但他考虑的是,软件升级,相对应,送的水就多。
羊毛出在羊身上,不消多久,成本就收回来了,他还能白落一辆车,多好。
这种车,不消说,再过几年,基本就报废了。一上路,保准会被戴大盖帽的开罚单,甚至拖走,最后妥妥地停在废品回收站。
谁能料到,人生何处无惊喜啊,情况来了个大逆转,他有一空间了。
这车,当然也就能一起带回老家了。
在那,它可是能顶大用场的。只要发动得起来,谁管你是破是旧,脱货,拉麦子,一把好手啊,绝对比几个壮劳力好使。
想通了这个关节,柳毅感觉好似平白挣了几千块钱,一整天,送起水来,都浑身是劲。
一天终于就这么过去了,他拖着疲乏的身子回到宿舍。
实在没什么精力收拾行李了,偷个懒,明早起来再弄吧。
掏出老旧的翻盖手机,打开网页,战战兢兢地输入‘随身空间’几个字,结果大大出乎他的意料,整整一万来个搜索页。
一一的看下去,结果不知道是该喜还是该忧。
跟众多前辈的相比,他的空间绝对是简易得没边版的,整个就是豪华城堡和摇摇欲坠,四处漏风的茅草屋之间的差别。
里面所描述的更是让他大开眼界,什么可以洗筋伐髓的灵池了;一日赛一年,加速成长的息土了;可以飞天遁地的修仙功法了,让人眼花缭乱,应接不暇啊。
绝对是只有想不到,没有做不到的,万能的神器啊。
柳毅的心里也升起那么一点小小的奢望,虽然他的空间小,但说不定,说不定,它就是个小巨人呢。
☆、第4章
人啊,就这么回事,得陇望蜀的,一点妄念折腾得柳毅一夜没睡踏实,翻来覆去的。
一会幻想洗筋伐髓后,来个天然增高,里外大变样,迷她十个八个的小姑娘,跟他屁股后面哭爹喊娘的,死活要嫁给他。
一会又幻想,得了什么内功心法,他这个有缘人一夜间成了武林高高手,劫富济贫,偶尔还来来偷香窃玉,冒充回采花贼,好不快活。
再不济来个时间流速差,一日抵十年,种点啥人参,冬虫夏草啥的,做做富家翁,左拥右抱,也勉强凑合啊。
越想越觉得热血沸腾,人生改写,在此一遭。
是龙是虫,全拜空间是否争气啊。
现在大概凌晨两三点,柳毅是怎么都睡不着了,也就不勉强自己,一骨碌地爬起来,打算了却心事。
偷偷摸摸地反锁上厕所门,迫不及待地舀出一杯水,咕隆咕隆地灌下去,打个饱嗝,咂咂嘴,除了味道比较清冽外,好似没什么特别的感觉。

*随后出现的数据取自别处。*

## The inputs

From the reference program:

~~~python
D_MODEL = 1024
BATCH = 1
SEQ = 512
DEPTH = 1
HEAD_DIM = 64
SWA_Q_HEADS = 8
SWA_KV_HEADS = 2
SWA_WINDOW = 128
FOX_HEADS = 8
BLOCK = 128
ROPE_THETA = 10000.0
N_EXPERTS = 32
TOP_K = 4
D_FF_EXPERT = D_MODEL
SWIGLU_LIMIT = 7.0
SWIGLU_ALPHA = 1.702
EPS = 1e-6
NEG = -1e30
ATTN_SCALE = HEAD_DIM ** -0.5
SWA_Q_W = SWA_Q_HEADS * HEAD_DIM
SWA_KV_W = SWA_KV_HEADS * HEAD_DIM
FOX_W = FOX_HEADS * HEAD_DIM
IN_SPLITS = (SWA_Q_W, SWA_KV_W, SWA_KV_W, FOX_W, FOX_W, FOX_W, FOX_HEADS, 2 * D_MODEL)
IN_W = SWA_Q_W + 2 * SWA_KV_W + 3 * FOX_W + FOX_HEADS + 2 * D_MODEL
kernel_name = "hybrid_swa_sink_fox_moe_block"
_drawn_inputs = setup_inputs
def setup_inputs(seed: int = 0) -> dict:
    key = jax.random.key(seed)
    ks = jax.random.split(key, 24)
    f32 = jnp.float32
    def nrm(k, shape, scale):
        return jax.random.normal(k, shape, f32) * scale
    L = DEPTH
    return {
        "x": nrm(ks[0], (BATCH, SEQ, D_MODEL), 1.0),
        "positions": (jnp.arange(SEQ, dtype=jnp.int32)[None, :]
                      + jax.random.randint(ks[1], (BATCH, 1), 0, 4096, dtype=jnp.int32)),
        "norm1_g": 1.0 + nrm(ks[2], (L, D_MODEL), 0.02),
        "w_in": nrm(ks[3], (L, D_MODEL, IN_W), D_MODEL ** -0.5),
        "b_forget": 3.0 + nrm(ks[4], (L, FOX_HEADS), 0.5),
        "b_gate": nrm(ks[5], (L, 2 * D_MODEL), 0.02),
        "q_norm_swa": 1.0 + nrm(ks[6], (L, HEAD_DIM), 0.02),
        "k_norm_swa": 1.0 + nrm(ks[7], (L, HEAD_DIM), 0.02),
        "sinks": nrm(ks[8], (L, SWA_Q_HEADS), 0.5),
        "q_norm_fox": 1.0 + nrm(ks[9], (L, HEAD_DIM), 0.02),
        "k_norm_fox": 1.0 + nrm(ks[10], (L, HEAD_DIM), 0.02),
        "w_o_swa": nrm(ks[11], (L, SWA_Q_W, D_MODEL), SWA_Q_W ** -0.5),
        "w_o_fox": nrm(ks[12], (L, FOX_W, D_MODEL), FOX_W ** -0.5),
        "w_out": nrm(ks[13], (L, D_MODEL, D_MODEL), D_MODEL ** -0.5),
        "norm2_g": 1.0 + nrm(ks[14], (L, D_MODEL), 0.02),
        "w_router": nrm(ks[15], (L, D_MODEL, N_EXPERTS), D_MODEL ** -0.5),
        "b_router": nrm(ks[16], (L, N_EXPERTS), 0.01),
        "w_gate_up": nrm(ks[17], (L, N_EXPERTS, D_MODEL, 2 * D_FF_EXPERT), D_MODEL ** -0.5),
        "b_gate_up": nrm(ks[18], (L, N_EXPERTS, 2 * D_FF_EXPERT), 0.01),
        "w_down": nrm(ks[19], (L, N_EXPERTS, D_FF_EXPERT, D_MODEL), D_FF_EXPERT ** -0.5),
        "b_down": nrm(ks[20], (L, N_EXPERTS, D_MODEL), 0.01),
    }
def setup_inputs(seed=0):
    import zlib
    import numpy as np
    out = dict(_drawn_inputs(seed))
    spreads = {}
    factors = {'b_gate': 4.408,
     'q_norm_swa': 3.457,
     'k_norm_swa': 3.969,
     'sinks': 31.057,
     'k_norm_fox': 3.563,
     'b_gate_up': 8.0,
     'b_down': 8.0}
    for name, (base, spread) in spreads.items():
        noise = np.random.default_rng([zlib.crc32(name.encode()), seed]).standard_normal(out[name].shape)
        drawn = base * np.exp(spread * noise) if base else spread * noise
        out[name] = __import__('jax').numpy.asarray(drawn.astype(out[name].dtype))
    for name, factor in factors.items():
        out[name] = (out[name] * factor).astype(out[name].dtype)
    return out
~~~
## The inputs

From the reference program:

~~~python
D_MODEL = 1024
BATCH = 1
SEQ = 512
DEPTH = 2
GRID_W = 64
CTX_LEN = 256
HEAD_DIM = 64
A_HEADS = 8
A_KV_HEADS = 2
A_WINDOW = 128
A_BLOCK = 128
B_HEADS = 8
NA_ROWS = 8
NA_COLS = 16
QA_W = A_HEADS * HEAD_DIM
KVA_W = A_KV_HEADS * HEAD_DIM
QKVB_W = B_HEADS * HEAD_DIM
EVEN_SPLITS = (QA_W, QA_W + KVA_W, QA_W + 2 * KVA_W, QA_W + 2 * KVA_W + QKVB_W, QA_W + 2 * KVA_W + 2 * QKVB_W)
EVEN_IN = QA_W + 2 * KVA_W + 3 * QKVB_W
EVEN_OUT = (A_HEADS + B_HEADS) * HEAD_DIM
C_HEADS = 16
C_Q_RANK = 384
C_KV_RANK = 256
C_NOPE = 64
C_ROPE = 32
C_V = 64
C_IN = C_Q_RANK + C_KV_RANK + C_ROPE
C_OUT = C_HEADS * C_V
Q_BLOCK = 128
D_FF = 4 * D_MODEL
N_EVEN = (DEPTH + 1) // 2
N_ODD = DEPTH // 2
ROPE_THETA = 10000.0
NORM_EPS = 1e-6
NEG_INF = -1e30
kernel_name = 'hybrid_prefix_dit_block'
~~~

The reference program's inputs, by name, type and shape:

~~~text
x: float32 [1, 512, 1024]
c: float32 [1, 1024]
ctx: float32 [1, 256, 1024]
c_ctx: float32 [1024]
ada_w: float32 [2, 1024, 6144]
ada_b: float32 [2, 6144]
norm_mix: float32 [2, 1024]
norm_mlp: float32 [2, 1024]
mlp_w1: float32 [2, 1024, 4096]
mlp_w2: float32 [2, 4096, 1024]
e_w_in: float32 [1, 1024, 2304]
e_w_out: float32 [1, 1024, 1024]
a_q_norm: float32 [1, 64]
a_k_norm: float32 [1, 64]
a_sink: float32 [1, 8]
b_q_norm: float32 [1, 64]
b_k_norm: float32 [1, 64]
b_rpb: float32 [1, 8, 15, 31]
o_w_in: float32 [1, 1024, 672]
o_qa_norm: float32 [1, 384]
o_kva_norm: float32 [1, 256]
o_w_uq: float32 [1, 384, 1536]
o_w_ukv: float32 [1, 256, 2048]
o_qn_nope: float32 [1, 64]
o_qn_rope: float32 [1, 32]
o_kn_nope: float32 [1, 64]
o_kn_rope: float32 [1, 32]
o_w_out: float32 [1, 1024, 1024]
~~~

生怕疗效不够,又连续喝了几杯,直到肚里哐当哐当的,快漫出喉咙才罢休。
等待的空挡,精神连接空间,包括犄角旮旯都扫射一遍,就差掘地三尺了,可惜连个啥传承的毛都没见过。
略微失望后,又将期盼的目光,转移到身上,没事,还有古泉水呢。
哪知道,等外面都传来老张悉悉娑娑起床声音了,他这边还没动静呢。
除了膀胱胀痛,撒了好几泡尿外,肚子不疼不痒,也没什么杂质渗透出来,更别提啥撕心裂肺的洗筋伐髓了。

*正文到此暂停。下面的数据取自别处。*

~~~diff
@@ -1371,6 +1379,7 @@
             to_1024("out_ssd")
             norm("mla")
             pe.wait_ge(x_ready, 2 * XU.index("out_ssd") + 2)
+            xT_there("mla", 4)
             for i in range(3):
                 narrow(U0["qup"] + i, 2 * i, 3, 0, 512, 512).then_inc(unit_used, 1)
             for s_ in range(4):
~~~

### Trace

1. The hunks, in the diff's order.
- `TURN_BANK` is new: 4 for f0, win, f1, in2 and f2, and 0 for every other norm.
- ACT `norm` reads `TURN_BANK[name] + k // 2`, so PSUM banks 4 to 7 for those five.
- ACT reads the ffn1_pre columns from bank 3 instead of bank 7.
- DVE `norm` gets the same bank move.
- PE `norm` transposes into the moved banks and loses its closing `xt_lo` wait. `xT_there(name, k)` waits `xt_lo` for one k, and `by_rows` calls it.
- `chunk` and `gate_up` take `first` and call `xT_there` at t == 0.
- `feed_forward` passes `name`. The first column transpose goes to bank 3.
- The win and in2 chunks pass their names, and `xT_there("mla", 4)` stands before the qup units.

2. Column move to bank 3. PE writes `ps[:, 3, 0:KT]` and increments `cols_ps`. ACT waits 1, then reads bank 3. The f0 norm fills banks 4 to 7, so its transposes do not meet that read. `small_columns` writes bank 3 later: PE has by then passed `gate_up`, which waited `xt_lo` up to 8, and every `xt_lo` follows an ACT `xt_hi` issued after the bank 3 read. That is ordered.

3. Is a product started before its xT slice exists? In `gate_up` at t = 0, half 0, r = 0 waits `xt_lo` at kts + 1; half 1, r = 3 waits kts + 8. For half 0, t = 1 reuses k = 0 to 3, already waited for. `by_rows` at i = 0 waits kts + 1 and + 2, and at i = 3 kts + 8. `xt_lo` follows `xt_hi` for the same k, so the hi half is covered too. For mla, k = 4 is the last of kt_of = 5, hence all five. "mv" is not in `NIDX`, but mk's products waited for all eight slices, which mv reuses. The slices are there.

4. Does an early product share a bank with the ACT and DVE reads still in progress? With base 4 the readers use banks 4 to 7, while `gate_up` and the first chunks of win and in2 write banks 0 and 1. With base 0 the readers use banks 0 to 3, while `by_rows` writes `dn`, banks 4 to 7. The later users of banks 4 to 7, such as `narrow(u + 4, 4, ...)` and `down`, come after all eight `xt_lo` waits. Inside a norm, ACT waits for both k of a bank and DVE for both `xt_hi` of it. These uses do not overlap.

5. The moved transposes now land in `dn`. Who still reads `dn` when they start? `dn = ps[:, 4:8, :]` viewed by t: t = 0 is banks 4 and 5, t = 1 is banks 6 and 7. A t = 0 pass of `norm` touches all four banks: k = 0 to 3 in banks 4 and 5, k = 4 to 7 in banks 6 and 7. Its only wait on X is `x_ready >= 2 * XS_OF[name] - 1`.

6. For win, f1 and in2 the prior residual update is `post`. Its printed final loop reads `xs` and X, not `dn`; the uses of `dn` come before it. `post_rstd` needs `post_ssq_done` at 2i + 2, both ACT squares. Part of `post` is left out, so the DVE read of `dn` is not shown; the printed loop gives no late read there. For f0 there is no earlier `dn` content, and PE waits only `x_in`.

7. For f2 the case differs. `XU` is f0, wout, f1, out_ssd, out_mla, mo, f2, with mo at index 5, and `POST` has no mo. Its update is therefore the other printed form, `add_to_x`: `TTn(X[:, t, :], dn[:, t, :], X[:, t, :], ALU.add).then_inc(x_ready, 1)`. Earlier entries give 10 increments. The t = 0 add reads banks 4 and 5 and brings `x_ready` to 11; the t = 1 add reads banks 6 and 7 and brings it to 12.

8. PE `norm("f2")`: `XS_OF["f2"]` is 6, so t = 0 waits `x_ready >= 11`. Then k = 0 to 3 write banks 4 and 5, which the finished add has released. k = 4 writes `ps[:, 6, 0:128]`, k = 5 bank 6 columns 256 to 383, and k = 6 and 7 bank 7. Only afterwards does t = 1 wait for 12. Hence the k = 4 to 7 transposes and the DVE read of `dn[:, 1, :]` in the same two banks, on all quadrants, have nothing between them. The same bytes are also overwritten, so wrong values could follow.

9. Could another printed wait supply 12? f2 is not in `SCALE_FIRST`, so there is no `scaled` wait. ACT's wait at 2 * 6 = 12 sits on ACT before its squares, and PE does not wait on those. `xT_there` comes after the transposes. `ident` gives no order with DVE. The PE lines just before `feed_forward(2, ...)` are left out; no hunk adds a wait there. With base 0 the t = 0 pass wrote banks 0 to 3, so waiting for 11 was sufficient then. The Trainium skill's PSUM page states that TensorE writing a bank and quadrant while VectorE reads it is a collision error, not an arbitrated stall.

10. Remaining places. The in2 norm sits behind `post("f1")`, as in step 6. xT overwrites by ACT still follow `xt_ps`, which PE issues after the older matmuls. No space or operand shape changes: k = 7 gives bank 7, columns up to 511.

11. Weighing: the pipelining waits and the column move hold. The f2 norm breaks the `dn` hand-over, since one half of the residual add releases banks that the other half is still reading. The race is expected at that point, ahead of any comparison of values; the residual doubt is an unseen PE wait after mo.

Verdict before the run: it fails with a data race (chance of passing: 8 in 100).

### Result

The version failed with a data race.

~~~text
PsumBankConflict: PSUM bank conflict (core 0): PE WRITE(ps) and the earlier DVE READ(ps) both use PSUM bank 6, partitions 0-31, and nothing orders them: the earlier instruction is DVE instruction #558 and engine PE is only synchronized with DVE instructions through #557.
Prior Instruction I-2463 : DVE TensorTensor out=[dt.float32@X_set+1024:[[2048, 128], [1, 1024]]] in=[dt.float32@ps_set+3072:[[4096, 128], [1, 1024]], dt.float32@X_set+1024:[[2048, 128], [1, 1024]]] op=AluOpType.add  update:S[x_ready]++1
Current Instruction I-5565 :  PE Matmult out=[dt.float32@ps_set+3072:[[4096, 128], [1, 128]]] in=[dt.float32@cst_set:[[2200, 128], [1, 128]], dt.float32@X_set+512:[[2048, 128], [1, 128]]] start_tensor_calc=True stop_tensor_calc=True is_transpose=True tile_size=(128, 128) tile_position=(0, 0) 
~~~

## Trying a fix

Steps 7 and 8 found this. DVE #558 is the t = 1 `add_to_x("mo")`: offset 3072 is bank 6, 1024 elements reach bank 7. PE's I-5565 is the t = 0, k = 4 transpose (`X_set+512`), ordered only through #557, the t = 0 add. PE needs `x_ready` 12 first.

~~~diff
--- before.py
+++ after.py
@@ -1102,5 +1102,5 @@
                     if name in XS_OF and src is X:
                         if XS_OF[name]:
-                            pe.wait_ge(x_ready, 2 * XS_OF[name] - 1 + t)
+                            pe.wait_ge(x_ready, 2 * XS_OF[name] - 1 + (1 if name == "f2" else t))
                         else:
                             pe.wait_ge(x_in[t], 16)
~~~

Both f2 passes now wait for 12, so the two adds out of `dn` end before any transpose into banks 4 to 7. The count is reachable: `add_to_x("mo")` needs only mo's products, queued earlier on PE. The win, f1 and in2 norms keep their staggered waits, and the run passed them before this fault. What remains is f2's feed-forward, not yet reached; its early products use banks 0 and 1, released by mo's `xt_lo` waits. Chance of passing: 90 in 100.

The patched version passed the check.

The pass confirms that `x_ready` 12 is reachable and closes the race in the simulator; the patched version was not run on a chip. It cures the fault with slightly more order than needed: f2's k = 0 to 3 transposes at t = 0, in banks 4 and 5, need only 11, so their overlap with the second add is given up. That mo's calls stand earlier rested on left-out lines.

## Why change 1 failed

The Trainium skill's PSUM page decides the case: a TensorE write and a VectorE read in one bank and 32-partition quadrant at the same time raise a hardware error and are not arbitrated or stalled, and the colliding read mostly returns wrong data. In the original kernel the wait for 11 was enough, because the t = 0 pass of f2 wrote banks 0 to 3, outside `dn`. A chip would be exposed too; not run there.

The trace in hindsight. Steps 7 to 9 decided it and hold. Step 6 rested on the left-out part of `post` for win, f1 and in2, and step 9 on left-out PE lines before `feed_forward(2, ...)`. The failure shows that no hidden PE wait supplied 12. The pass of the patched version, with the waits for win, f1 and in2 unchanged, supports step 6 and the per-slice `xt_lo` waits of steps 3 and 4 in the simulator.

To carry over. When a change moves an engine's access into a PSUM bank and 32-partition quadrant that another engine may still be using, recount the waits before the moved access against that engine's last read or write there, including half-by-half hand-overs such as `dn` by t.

人与人之间的差别为啥这么大,老天爷难道也势利眼不成?或者打了个盹,随手就将一个残次品丢给他了?
“小柳,你在里面?”老张拧拧厕所的门,见从里面反锁了,对着门喊道。
“是啊,张哥,有点拉肚子。你等等啊,马上好。”柳毅强自忍住内心的失落说道。
“哦,你别急。我先收拾东西。”
柳毅放点水拍拍脸,小子,别痴心妄想了,贪心是原罪啊。
都是那些小说闹的,本来他还欢天喜地,哪知道不怕不识货,就怕货比货啊,这丫整的。
失望透顶啊,整个一透心凉,人参似大萝卜的神奇,百分之一万,也会落空的。
镜子里的柳毅,盯着一双熊猫眼,配上一张苦兮兮的脸,更衰了,简直惨不忍睹。
小伙子,咱就这个命,永远也别指望变成高富帅,踏踏实实,平平安安就挺好。
乖,听话,这么些年都寒碜过来了,以后有了简易空间,只会越来越好的。
做足了心里建设,不甘心情总算平复下来,一双眼睛又恢复往日的宁静,开朗乐观的柳毅总算回来了。
“小柳,夜里没睡好?听你翻来覆去的摊饼子。”
“是啊,想到要回家,兴奋呢,睡不着。”柳毅避重就轻地回答道。
虽然这个空间不是啥逆天神器,但对他来说,却是无价之宝,说什么也得藏好掖好,想让他锣鼓喧天,鞭炮齐鸣的宣扬,且等下辈子吧。
这辈子,他是谁也不会说,不管是奶奶,还是将来的媳妇孩子,哎,空间秘密就陪着他一起到棺材去吧。
“正常,年轻人都这样,担不住心思。”老张理解地笑笑。